No que respeita ao objetivo “Averiguar a perceção dos alunos sobre a importância do feedback” e tendo como base os resultados obtidos com a aplicação da

Escala de Perceção dos alunos sobre o feedback dos professores e do Questionário Perceção dos alunos sobre a importância do feedback escrito, é possível concluir que

os alunos envolvidos no presente estudo atribuíram importância quer ao feedback que receberam da professora estagiária quer dos colegas, apesar de conferirem uma apreciação mais positiva para o fornecido pela professora estagiária.
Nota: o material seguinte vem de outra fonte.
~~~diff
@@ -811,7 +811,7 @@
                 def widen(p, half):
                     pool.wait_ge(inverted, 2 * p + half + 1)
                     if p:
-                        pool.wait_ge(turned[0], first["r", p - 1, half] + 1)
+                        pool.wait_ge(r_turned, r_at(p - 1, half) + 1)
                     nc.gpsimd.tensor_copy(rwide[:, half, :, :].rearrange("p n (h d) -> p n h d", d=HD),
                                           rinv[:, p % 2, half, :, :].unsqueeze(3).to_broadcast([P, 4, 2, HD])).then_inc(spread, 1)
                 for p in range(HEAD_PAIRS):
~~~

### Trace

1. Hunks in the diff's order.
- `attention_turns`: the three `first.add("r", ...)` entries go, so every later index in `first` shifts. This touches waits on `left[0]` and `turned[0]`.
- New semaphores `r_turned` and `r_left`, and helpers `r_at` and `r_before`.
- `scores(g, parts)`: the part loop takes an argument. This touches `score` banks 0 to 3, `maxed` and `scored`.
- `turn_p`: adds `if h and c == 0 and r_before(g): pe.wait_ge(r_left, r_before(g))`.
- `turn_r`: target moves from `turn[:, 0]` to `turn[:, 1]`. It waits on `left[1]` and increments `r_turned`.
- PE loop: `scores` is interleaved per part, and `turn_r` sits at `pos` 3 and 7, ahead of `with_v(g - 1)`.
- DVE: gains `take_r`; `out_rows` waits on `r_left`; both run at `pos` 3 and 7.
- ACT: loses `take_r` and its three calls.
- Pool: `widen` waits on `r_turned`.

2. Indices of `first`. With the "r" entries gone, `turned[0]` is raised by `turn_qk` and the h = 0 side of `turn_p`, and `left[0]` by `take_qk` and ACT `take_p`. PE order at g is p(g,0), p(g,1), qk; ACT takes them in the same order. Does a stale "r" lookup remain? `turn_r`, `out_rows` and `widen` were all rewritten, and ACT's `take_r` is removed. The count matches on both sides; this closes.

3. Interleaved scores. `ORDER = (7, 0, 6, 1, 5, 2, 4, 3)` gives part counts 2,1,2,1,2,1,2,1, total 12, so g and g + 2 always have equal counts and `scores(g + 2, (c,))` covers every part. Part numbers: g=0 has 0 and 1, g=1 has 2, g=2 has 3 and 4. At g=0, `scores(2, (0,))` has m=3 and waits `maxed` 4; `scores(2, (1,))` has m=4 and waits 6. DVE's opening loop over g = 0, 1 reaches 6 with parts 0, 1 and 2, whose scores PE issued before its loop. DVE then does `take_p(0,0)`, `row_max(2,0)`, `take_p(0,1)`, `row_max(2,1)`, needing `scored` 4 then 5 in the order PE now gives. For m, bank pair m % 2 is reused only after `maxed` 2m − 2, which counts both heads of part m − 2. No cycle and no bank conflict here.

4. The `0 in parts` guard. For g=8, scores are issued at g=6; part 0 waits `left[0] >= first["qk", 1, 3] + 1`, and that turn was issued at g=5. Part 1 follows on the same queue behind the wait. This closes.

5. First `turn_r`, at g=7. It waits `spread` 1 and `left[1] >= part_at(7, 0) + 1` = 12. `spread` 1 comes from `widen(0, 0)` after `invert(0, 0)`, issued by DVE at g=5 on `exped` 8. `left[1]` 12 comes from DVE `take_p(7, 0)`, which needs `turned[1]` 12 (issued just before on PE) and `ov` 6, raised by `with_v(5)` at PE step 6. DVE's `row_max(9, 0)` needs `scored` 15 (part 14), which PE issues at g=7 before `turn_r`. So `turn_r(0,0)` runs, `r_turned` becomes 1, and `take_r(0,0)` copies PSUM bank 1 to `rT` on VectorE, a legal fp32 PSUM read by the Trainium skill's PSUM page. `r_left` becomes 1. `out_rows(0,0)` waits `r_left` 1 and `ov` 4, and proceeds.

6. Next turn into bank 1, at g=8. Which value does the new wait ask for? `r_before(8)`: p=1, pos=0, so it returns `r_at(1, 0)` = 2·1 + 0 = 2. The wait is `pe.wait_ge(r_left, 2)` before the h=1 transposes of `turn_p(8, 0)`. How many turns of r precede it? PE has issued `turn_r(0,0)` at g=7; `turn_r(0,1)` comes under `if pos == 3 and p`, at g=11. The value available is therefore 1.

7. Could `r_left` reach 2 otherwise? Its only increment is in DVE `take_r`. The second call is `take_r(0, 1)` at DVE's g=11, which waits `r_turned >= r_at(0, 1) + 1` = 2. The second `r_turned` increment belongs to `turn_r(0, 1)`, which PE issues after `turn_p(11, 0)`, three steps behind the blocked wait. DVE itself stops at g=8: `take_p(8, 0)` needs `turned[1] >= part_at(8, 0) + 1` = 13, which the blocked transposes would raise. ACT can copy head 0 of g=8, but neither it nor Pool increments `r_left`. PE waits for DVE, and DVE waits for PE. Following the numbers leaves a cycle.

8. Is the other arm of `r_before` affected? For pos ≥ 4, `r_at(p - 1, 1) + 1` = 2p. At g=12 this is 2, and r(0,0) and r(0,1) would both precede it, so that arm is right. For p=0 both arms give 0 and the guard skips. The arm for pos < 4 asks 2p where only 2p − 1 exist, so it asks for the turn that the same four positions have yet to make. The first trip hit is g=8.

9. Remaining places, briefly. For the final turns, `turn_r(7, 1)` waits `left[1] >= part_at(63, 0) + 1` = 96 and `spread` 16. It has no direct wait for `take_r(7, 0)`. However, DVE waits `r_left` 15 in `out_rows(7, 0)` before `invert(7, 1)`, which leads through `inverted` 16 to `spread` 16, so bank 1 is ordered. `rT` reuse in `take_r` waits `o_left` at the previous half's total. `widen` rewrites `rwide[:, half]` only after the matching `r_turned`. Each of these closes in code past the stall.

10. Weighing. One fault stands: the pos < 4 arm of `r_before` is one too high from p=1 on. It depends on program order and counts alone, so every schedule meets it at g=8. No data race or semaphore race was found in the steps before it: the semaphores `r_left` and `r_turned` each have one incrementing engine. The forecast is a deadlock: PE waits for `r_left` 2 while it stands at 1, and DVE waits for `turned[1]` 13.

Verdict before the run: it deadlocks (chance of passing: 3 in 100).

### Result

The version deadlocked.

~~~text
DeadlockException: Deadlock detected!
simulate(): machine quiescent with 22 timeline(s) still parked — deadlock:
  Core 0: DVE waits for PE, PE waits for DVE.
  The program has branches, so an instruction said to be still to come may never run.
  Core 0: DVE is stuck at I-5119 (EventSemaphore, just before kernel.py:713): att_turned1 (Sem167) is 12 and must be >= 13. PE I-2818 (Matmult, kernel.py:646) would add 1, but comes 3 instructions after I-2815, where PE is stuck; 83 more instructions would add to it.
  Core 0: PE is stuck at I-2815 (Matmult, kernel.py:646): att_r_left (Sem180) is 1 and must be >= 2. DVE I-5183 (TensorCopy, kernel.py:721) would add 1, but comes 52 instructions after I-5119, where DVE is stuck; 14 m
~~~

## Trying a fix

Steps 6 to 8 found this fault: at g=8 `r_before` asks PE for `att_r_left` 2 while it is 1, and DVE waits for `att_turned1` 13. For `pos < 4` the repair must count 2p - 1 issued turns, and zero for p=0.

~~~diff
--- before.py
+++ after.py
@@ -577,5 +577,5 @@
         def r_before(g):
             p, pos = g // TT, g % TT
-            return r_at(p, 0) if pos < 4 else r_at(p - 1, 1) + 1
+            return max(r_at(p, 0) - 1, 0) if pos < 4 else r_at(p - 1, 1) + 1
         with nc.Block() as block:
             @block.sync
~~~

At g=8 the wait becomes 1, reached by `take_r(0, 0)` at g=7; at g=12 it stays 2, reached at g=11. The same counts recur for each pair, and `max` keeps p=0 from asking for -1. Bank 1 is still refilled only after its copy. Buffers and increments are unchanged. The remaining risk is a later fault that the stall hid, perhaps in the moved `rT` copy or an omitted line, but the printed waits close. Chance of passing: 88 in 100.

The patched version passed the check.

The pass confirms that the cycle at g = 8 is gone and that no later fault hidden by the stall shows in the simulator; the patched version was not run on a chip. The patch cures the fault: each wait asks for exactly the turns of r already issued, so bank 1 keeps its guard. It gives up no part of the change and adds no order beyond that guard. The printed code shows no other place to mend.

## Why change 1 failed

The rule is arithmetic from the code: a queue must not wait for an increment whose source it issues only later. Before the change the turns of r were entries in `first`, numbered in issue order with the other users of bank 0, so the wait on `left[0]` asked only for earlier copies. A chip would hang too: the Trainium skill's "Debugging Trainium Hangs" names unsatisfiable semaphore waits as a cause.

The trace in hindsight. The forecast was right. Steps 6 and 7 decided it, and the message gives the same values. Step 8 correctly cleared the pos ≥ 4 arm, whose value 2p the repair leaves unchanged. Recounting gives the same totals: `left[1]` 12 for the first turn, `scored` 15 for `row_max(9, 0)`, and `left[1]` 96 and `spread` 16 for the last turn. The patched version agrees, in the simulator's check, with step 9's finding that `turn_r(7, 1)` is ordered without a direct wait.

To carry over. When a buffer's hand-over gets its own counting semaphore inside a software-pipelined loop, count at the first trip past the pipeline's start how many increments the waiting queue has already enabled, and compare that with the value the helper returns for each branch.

As razões apontadas pelos alunos para a importância que conferem ao feedback disponibilizado pela professora estagiária e pelos colegas ao seu trabalho são: melhorar a aprendizagem e tomar consciência dos erros. O feedback dado pela professora estagiária é na opinião dos alunos mais importante que o fornecido pelos colegas. Com exceção de dois alunos, todos os outros reconhecem ao feedback fornecido pelos colegas a sua importância. Os estudos desenvolvidos por Nogueira (2009), Oliveira (2016), Ribeiro-Pereira e Flores (2013) e Santos (2015) revelaram resultados semelhantes aos por nós obtidos. Também os alunos envolvidos nestes estudos consideram o feedback importante, apresentando perceções comuns aos dos alunos deste estudo.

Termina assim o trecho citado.